The yen hit a one-month high against the US dollar in early Tokyo trade at 79.84 yen, before dropping back to 80.06 yen as the equities market shifted upwards. The dollar ended trade in New York in Tuesday at 80.05.
Meanwhile, the euro sagged to $1.4677 from $1.4688 and to 117.53 yen from 117.60 yen.
Although the dollar rose against the yen in the afternoon, the Japanese unit’s relative strength continues to hurt Japan’s exporters, a key sector of an economy struggling under the weight of the March 11 earthquake and tsunami.
Shares in embattled utility Tokyo Electric Power Co. (TEPCO) hit a new all-time closing low amid continued uncertainty over a government scheme to ensure it can meet compensation bills over the crisis at its nuclear plant.
TEPCO closed down 7.40 percent at 200 after hitting a new intraday low of 194 yen.
The shares have lost more than 90 percent of their value since the day before the earthquake and tsunami, which crippled cooling systems at the Fukushima Daiichi nuclear plant, triggering reactor meltdowns.
Oil was lower ahead of an OPEC ministerial meeting due to take place later in Vienna, analysts said.
New York’s main contract, light sweet crude for July delivery, dipped 54 cents to $98.55 a barrel and Brent North Sea crude for July lost 70 cents to $116.08 in the afternoon.
The 12-nation Organization of the Petroleum Exporting Countries (OPEC) is expected to discuss whether the oil cartel should raise production quotas to aid the struggling global economic recovery and compensate for hobbled Libyan output.

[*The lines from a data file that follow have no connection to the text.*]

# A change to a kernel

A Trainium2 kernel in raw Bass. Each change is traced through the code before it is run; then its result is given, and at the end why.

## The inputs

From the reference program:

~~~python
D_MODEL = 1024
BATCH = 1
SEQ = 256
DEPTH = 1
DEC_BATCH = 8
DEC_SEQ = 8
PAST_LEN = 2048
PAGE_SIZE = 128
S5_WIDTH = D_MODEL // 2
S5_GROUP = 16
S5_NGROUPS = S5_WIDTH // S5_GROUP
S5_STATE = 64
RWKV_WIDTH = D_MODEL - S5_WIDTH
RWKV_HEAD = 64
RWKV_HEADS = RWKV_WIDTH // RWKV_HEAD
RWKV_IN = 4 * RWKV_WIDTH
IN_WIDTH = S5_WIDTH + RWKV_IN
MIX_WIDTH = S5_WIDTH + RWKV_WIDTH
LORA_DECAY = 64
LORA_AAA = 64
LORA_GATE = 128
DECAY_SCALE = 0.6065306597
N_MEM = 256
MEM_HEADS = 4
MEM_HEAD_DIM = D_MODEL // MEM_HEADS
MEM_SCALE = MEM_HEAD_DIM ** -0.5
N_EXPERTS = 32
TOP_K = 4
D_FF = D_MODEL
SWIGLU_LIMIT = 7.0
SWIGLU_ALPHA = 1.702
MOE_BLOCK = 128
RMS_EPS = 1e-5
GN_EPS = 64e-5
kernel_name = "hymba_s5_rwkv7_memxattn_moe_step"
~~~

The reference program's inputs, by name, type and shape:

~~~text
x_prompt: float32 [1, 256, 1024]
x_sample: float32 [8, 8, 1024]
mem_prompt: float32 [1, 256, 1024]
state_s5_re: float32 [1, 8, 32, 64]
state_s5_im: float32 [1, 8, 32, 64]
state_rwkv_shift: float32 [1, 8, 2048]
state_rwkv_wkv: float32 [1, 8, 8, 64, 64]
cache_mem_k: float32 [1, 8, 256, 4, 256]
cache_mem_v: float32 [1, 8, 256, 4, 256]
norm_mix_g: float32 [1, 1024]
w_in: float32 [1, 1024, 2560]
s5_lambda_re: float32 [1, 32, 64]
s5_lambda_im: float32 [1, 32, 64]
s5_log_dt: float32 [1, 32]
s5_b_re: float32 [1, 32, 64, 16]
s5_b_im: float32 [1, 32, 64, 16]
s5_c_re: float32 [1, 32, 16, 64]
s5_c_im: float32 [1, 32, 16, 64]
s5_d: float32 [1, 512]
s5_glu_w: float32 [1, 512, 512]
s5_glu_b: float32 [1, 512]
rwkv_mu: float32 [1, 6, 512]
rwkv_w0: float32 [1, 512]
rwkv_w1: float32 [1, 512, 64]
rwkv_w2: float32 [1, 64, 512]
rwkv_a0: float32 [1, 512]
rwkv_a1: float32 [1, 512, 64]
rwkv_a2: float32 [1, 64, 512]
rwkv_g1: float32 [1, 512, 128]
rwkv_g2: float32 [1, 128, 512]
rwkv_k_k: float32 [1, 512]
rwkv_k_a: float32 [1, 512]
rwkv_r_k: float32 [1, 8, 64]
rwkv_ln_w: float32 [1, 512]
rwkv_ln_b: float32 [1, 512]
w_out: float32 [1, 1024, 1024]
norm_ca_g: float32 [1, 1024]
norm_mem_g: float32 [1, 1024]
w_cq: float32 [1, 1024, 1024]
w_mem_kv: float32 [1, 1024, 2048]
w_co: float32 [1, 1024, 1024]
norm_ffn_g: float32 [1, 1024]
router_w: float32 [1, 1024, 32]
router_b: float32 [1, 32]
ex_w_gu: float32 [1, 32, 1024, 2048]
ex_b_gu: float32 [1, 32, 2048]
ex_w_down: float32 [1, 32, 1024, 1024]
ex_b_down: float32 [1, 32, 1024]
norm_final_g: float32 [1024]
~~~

Gold finished at $1,537-$1,538 an ounce in Hong Kong, down from Tuesday’s close of $1,545-$1,546.50.
In other markets:
— Mumbai’s Sensex index fell 0.55 percent, or 101.33 points, to 18,394.29, ending two straight days of gains.
Car maker Maruti Suzuki India fell 1.18 percent or 14.65 rupeees to 1,226.05 while Mobile phone firm Reliance Communications rose 2.45 percent or 2.25 rupees to 94.25.
— Taipei dropped 0.55 percent, or 49.57 points, to 9,007.53.
HTC shed 2.72 percent to Tw$1,250.5 while Hon Hai rose 0.5 percent to Tw$100.5.
— Bangkok slid 1.95 percent, or 20.17 points, to 1,014.58.
Banpu lost 8 baht to 720, while PTT fell 9 baht to 330.
— Manila gained 0.45 percent, or 18.99 points, to 4,255.44.
Alliance Global rose 2.22 percent to 10.12 pesos and SM Investments added 0.18 percent to 566 pesos. San Miguel shed 0.52 percent to 115.50 pesos.
— Wellington ended 0.56 percent, or 19.78 points, higher at 3,525.39.
Contact Energy rose 3.6 percent to NZ$6.02, Telecom added 2.4 percent to NZ$2.36 but Fletcher Building slid 0.9 to to NZ$8.75.
— Kuala Lumpur ended flat at 1,551.79.
Petronas Chemicals slid 1.8 percent to 6.96 ringgit while budget carrier AirAsia climbed 6.2 percent to 3.24.
— Jakarta fell 17.13 points or 0.45 percent to 3,825.82.
— Singapore’s Straits Times Index closed up 12.97 points, or 0.42 percent, at 3,102.98.
DBS Bank lost 0.54 percent to Sg$14.72 and SingTel was down 0.32 percent at Sg$3.12.